WAN 2.2 FP16 Text Encoders (GGUF Format)

High-precision FP16 text encoders for the WAN 2.2 (World Animated Network) video generation model in optimized GGUF format. These encoders provide enhanced text understanding and conditioning for high-quality text-to-video and image-to-video generation.

Model Description

This repository contains the UMT5-XXL text encoder component for WAN 2.2, optimized in FP16 precision using the GGUF format. The text encoder is a critical component that processes text prompts and generates embeddings that condition the video generation process.

Key Features:

FP16 Precision: Full 16-bit floating point precision for maximum quality
GGUF Format: Efficient memory-mapped format for faster loading and lower memory overhead
UMT5-XXL Architecture: Extra-large unified multilingual T5 model for superior text understanding
WAN 2.2 Compatible: Designed specifically for WAN 2.2 video generation pipeline

Capabilities:

Complex prompt understanding with nuanced semantic comprehension
Multilingual text encoding support
High-quality conditioning for video generation
Efficient inference with optimized format

Repository Contents

wan22-fp16-encoders-gguf/
└── text_encoders/
    └── umt5-xxl-encoder-f16.gguf    (10.59 GB)

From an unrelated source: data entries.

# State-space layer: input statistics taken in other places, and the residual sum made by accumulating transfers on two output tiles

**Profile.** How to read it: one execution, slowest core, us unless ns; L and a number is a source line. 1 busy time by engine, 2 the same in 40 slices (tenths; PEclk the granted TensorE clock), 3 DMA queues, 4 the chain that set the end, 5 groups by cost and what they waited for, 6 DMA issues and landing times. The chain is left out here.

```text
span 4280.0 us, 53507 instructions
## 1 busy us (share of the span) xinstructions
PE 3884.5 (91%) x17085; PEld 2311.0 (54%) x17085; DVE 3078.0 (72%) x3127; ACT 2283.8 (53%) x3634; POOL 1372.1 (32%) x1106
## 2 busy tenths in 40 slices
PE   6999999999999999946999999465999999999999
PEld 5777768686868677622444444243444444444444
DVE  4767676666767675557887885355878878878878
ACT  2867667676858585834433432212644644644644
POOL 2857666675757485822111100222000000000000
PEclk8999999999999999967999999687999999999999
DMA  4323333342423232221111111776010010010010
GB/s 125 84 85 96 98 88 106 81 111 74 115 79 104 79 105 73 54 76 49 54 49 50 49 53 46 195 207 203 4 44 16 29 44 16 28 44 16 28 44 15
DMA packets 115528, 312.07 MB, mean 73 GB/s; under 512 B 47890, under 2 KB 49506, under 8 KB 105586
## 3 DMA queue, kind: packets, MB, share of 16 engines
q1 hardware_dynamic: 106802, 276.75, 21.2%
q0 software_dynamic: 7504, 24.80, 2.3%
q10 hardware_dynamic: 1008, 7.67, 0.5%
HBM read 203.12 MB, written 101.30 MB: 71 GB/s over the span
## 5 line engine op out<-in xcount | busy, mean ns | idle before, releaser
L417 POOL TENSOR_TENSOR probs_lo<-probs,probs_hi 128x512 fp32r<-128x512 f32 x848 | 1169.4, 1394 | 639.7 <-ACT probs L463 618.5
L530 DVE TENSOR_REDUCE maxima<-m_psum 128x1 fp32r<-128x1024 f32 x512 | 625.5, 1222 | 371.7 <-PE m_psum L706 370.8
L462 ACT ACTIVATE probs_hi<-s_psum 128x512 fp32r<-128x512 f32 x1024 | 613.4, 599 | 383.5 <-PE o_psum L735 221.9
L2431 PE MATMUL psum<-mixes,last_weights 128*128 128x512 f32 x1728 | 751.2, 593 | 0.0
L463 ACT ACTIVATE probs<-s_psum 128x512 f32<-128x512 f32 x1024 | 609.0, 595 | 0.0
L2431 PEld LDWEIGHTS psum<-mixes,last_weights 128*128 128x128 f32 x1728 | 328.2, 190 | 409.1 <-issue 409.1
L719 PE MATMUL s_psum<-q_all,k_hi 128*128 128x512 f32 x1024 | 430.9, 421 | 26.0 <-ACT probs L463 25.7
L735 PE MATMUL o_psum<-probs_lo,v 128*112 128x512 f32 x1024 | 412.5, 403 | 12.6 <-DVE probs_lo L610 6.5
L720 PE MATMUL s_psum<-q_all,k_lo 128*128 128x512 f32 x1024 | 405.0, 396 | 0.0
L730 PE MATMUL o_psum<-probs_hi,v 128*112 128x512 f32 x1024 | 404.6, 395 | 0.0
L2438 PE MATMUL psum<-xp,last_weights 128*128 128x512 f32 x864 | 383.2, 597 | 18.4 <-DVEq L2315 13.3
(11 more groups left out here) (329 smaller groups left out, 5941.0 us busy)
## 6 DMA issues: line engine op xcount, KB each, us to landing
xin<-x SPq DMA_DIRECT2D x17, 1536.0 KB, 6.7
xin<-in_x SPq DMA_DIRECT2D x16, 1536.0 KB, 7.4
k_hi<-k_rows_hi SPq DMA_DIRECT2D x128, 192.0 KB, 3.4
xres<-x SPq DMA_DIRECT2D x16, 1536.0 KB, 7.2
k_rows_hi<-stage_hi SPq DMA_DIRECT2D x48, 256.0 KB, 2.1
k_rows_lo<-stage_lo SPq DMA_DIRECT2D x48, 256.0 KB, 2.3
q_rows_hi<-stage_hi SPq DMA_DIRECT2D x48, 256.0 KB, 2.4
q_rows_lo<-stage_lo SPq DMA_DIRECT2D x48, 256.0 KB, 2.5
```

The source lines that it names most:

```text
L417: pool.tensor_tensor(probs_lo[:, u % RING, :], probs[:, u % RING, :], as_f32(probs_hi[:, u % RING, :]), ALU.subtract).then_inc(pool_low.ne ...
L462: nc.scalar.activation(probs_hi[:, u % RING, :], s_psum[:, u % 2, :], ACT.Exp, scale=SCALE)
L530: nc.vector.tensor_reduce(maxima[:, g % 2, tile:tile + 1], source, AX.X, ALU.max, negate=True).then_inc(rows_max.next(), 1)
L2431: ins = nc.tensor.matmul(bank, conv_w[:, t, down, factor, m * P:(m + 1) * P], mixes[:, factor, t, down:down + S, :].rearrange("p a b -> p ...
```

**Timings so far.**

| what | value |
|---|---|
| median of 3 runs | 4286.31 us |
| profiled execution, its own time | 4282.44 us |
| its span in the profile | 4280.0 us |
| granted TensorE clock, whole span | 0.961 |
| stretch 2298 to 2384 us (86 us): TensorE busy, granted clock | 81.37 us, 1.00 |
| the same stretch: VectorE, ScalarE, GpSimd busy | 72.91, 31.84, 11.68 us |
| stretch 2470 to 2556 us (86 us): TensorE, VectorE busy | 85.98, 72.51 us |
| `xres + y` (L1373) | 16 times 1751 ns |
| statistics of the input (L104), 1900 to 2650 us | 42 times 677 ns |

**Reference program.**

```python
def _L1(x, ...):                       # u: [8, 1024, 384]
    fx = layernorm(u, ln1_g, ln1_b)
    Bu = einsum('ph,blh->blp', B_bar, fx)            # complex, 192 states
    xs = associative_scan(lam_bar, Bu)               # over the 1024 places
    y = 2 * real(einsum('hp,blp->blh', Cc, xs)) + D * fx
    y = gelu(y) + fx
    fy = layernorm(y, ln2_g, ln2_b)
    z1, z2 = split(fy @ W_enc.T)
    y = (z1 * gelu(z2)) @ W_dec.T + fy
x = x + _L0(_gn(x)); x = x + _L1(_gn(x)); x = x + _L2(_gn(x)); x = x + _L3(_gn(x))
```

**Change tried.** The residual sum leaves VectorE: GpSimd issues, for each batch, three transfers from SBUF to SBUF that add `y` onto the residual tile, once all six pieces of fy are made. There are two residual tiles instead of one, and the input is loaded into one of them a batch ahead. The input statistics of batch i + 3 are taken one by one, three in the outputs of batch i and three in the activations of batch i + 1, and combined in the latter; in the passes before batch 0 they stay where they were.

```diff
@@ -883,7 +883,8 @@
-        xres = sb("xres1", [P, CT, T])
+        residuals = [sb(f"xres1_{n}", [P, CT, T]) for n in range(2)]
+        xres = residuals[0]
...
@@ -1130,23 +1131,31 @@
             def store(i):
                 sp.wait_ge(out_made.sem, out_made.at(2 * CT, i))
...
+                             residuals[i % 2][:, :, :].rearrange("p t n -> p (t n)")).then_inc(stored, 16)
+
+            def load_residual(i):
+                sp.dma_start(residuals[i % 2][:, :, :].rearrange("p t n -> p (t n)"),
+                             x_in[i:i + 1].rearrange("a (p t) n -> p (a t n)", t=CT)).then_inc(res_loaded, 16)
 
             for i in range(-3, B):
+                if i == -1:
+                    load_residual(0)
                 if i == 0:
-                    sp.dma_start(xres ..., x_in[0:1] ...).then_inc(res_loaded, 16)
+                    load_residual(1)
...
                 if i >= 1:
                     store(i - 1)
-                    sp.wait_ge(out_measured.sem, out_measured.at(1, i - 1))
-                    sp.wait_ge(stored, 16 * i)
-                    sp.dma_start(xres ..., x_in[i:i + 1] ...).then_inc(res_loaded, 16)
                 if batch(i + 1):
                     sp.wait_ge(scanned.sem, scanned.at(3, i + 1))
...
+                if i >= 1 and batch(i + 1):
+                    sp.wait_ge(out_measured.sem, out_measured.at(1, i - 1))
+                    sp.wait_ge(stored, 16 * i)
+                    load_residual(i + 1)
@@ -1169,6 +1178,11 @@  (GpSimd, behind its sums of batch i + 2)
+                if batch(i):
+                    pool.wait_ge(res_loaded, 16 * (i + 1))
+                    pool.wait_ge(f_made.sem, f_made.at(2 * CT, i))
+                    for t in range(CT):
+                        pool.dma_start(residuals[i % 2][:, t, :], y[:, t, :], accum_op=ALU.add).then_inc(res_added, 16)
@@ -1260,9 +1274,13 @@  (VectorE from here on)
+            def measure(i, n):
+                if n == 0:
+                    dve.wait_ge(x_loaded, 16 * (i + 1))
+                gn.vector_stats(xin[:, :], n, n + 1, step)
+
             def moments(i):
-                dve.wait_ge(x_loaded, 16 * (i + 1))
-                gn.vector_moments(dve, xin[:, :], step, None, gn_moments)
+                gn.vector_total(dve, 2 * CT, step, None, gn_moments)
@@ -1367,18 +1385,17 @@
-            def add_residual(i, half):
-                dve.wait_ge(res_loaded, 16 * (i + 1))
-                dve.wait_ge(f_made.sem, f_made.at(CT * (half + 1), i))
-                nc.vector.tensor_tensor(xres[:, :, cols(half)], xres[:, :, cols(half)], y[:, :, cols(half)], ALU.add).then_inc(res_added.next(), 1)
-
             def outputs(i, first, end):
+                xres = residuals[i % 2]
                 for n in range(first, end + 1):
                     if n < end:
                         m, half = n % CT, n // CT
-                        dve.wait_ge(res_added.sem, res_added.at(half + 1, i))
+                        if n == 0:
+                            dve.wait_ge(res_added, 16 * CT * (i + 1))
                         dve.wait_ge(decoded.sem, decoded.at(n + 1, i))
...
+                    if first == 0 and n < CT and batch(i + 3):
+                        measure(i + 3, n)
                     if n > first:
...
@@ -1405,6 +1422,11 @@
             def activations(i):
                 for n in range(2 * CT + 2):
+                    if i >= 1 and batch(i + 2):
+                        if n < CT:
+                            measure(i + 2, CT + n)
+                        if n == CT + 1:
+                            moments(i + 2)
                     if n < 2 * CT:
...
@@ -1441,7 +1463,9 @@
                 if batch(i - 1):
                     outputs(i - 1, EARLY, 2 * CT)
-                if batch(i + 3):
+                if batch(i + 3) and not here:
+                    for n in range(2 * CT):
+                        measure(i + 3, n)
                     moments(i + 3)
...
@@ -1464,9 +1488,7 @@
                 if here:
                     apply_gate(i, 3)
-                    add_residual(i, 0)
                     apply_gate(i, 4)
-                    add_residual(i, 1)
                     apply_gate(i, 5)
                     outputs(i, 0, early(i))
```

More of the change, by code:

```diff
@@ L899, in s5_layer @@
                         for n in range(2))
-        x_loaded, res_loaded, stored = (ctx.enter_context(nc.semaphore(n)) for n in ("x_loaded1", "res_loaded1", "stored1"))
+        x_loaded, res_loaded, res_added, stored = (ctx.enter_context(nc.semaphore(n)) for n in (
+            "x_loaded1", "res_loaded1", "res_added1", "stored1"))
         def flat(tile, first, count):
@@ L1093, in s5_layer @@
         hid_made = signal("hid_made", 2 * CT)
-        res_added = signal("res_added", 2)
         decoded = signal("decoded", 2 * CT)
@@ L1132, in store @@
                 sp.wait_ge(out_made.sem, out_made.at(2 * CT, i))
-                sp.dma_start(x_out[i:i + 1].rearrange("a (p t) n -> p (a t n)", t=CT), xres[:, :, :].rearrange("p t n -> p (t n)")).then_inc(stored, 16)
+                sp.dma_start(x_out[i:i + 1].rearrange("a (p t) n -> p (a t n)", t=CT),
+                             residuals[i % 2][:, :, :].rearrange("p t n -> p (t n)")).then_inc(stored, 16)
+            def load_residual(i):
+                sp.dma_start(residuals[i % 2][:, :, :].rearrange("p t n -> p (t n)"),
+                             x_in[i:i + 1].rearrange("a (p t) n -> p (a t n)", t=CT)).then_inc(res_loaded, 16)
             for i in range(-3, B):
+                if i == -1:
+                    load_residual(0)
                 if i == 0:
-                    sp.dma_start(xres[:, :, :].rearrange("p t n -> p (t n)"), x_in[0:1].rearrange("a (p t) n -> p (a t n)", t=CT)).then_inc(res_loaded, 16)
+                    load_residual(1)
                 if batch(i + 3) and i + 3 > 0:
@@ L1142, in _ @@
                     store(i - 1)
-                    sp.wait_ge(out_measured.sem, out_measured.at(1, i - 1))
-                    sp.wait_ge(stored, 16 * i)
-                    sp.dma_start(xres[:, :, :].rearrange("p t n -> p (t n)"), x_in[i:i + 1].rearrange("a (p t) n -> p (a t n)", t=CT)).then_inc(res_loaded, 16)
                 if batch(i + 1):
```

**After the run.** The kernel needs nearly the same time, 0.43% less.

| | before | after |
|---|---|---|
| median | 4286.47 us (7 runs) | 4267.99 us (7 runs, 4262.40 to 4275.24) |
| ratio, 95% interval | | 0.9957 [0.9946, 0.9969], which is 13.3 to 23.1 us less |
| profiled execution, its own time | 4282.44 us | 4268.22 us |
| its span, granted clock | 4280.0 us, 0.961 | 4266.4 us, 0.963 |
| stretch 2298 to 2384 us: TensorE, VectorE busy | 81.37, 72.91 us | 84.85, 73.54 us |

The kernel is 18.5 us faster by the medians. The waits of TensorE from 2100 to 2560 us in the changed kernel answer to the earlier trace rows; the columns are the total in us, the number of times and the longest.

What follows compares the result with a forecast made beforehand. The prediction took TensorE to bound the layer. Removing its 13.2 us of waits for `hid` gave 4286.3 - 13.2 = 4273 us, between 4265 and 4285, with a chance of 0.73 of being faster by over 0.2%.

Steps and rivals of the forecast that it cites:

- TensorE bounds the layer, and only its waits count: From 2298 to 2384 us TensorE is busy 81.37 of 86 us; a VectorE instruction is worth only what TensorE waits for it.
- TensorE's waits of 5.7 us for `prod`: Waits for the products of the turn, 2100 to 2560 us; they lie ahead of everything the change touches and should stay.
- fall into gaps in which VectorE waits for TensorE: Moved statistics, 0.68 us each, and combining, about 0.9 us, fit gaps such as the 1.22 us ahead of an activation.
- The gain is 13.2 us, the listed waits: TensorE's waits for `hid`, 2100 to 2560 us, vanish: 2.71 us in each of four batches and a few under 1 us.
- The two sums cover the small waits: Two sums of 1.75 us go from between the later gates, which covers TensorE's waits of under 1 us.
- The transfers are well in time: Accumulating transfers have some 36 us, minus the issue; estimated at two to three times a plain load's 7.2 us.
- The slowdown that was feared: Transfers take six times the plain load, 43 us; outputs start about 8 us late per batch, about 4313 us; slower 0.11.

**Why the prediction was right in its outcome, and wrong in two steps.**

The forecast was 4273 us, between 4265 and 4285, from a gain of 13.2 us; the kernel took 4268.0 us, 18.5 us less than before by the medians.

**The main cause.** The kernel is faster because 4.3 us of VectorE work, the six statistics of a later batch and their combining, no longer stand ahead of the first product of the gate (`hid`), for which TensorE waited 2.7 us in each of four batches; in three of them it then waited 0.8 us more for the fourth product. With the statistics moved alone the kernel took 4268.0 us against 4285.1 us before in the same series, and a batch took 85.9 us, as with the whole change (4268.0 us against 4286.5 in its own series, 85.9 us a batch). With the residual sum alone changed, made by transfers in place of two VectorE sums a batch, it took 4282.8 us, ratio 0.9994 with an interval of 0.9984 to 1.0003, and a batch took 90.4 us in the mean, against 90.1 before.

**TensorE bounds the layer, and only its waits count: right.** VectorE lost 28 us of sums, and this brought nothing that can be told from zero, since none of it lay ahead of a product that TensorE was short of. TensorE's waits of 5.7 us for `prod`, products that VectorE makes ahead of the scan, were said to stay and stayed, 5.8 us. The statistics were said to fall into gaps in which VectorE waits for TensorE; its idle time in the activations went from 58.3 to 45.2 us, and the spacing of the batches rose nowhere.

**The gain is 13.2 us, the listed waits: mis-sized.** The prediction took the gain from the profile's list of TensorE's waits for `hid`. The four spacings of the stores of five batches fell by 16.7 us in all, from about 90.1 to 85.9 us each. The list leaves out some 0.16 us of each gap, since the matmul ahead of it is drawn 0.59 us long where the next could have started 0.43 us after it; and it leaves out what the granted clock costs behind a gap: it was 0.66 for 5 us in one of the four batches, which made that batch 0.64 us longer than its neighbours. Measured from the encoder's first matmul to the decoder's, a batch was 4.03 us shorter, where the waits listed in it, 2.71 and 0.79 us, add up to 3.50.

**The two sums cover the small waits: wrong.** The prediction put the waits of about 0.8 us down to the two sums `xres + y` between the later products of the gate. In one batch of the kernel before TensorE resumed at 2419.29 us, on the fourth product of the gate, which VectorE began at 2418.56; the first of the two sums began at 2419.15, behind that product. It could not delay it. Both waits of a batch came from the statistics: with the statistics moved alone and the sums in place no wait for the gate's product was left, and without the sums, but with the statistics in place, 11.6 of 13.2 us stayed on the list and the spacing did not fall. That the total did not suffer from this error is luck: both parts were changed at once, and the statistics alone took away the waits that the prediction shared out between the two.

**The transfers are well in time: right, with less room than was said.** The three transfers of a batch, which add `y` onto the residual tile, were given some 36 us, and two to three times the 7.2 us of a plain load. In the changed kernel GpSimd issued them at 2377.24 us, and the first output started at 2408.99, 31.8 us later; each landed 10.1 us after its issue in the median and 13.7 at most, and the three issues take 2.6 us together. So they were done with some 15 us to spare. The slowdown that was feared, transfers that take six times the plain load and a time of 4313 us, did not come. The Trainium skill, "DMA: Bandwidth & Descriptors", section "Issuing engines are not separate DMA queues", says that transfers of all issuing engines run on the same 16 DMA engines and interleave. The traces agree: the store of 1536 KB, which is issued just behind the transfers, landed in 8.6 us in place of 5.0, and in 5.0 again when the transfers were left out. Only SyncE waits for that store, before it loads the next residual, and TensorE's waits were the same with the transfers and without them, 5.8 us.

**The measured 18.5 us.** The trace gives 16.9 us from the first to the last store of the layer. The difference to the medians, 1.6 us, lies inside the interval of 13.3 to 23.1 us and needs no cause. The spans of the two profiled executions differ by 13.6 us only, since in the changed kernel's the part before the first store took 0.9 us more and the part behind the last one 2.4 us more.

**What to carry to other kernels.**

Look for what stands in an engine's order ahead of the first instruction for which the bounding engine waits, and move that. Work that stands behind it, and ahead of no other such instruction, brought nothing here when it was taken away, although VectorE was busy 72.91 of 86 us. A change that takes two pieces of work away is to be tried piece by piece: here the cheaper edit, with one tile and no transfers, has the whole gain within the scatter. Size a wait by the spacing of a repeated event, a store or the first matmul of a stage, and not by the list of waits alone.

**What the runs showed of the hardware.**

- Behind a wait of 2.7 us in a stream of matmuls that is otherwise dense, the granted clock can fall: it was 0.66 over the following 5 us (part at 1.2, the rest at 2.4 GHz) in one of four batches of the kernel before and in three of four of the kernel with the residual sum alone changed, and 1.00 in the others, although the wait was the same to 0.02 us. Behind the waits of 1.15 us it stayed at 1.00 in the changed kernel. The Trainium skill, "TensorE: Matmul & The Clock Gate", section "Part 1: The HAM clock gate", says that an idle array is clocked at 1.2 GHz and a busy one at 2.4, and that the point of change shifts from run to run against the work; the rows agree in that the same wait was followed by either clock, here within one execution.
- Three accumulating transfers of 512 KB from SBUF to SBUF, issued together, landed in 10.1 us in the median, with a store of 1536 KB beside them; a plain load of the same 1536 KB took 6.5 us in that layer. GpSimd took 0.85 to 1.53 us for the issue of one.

Total Repository Size: ~10.6 GB

File Details

File	Size	Format	Precision	Purpose
`umt5-xxl-encoder-f16.gguf`	10.59 GB	GGUF	FP16	UMT5-XXL text encoder

Hardware Requirements

Minimum Requirements

VRAM: 12 GB GPU memory (for encoder only)
System RAM: 16 GB
Disk Space: 11 GB free space
GPU: NVIDIA GPU with CUDA support (recommended)

Recommended Requirements

VRAM: 16+ GB GPU memory
System RAM: 32 GB
Disk Space: 20 GB free space (for encoder + model files)
GPU: NVIDIA RTX 3090/4090 or A100

Full WAN 2.2 Pipeline Requirements

When using with complete WAN 2.2 model:

VRAM: 40+ GB (encoder + transformer + VAE)
System RAM: 64 GB
Disk Space: 100+ GB for complete pipeline

Usage Examples

Basic Usage with WAN 2.2 Pipeline

from diffusers import WanPipeline
import torch

# Initialize pipeline with custom encoder path
pipe = WanPipeline.from_pretrained(
    "Lightricks/wan-2.2",
    text_encoder_path="E:/huggingface/wan22-fp16-encoders-gguf/text_encoders/umt5-xxl-encoder-f16.gguf",
    torch_dtype=torch.float16,
    variant="fp16"
)
pipe.to("cuda")

# Generate video from text prompt
prompt = "A cat walking on a beach at sunset, cinematic lighting, 4k quality"
video = pipe(
    prompt=prompt,
    num_frames=16,
    num_inference_steps=50,
    guidance_scale=7.5
).frames

# Save video
from diffusers.utils import export_to_video
export_to_video(video, "output.mp4", fps=8)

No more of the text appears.